[WHAT TO WORK ON] Tally the lines of the records that contain the string "passes", then give the total and nothing more.

[RECORDS FOR THE EXERCISE]
________
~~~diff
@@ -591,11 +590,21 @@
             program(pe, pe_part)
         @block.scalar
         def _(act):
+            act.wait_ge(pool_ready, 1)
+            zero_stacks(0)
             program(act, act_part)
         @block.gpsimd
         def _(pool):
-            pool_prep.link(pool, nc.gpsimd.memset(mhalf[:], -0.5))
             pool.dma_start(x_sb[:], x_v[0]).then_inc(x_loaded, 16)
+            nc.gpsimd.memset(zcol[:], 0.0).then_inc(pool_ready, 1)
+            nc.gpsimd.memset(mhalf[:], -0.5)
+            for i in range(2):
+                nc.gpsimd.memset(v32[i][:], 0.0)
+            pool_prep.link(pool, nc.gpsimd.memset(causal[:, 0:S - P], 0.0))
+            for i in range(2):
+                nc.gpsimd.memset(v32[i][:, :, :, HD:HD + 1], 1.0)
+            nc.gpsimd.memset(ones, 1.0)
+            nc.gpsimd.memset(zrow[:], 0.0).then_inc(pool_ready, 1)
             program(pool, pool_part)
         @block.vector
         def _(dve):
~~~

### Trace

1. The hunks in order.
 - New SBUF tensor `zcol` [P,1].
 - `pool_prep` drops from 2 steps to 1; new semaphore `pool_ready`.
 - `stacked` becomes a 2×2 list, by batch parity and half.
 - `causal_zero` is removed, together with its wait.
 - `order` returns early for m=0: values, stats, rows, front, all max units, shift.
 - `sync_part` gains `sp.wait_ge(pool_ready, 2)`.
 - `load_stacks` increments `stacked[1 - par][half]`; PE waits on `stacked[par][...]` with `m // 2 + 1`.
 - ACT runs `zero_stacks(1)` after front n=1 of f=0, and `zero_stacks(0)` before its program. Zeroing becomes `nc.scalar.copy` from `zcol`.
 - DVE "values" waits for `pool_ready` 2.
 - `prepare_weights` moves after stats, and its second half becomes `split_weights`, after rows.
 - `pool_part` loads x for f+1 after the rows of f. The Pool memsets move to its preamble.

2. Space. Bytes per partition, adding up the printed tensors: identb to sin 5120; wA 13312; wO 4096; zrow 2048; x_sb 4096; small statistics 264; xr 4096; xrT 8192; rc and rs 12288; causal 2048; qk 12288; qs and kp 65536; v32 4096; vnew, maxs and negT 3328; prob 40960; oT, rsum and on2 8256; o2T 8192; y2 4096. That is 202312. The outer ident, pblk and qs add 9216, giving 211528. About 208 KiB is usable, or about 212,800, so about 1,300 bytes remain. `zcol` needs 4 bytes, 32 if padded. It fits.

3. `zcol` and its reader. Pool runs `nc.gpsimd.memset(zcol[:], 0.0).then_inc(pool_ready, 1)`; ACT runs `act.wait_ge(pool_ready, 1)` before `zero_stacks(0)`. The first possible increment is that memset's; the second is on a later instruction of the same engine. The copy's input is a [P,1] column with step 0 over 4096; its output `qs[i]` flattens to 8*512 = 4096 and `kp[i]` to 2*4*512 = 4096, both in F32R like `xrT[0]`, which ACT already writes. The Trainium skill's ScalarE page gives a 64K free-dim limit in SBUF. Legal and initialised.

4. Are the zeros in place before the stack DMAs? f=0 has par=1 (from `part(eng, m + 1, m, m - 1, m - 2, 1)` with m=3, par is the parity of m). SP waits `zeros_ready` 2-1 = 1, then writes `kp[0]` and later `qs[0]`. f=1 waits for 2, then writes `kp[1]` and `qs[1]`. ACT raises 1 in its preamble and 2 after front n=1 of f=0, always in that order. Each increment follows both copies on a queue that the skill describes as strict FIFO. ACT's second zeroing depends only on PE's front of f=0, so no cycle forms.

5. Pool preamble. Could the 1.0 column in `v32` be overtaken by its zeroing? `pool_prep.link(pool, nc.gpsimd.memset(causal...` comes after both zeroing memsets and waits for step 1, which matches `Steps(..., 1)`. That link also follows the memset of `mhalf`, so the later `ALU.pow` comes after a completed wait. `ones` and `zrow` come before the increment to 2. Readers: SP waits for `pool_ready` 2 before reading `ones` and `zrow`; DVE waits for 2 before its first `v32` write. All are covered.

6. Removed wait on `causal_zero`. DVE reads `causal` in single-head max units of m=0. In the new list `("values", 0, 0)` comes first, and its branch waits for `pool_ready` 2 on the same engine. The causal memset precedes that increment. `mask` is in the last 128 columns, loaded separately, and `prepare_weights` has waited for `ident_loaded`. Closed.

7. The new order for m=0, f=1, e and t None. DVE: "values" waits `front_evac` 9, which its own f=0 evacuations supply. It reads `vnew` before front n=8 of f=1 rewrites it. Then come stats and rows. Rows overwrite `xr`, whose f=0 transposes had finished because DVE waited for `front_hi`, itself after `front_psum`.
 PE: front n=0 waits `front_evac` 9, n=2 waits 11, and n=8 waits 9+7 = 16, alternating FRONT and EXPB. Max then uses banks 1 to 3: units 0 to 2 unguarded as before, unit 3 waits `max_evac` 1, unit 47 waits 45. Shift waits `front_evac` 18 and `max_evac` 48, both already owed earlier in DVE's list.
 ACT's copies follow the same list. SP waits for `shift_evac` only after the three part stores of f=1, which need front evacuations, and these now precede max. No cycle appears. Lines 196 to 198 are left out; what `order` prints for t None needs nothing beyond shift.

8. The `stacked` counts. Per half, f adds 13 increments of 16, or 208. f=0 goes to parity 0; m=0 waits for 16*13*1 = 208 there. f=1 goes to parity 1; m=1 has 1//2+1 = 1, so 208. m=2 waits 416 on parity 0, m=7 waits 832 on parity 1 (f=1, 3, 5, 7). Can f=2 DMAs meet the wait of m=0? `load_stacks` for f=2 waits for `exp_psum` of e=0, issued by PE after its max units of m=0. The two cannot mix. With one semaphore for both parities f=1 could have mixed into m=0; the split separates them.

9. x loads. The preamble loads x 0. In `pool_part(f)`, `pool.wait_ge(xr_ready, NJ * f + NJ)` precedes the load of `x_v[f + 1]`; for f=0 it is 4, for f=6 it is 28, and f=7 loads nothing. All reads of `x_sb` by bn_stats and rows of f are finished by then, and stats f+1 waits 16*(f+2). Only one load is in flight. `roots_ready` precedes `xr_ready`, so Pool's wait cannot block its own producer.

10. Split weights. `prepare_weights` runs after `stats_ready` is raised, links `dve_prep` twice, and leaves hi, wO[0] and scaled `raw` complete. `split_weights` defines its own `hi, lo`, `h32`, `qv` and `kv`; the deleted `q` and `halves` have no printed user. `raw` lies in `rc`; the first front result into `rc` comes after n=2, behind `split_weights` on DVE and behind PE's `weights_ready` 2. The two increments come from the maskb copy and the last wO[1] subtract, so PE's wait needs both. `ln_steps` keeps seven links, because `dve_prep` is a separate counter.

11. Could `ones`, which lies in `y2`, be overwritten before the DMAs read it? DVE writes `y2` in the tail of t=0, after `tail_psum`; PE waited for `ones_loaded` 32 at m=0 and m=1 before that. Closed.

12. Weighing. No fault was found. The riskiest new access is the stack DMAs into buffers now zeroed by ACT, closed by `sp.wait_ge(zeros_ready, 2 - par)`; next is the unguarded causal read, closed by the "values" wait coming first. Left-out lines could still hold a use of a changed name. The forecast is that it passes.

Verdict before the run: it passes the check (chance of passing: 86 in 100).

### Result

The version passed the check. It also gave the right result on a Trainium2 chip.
________
[EXERCISE SOLUTION] 2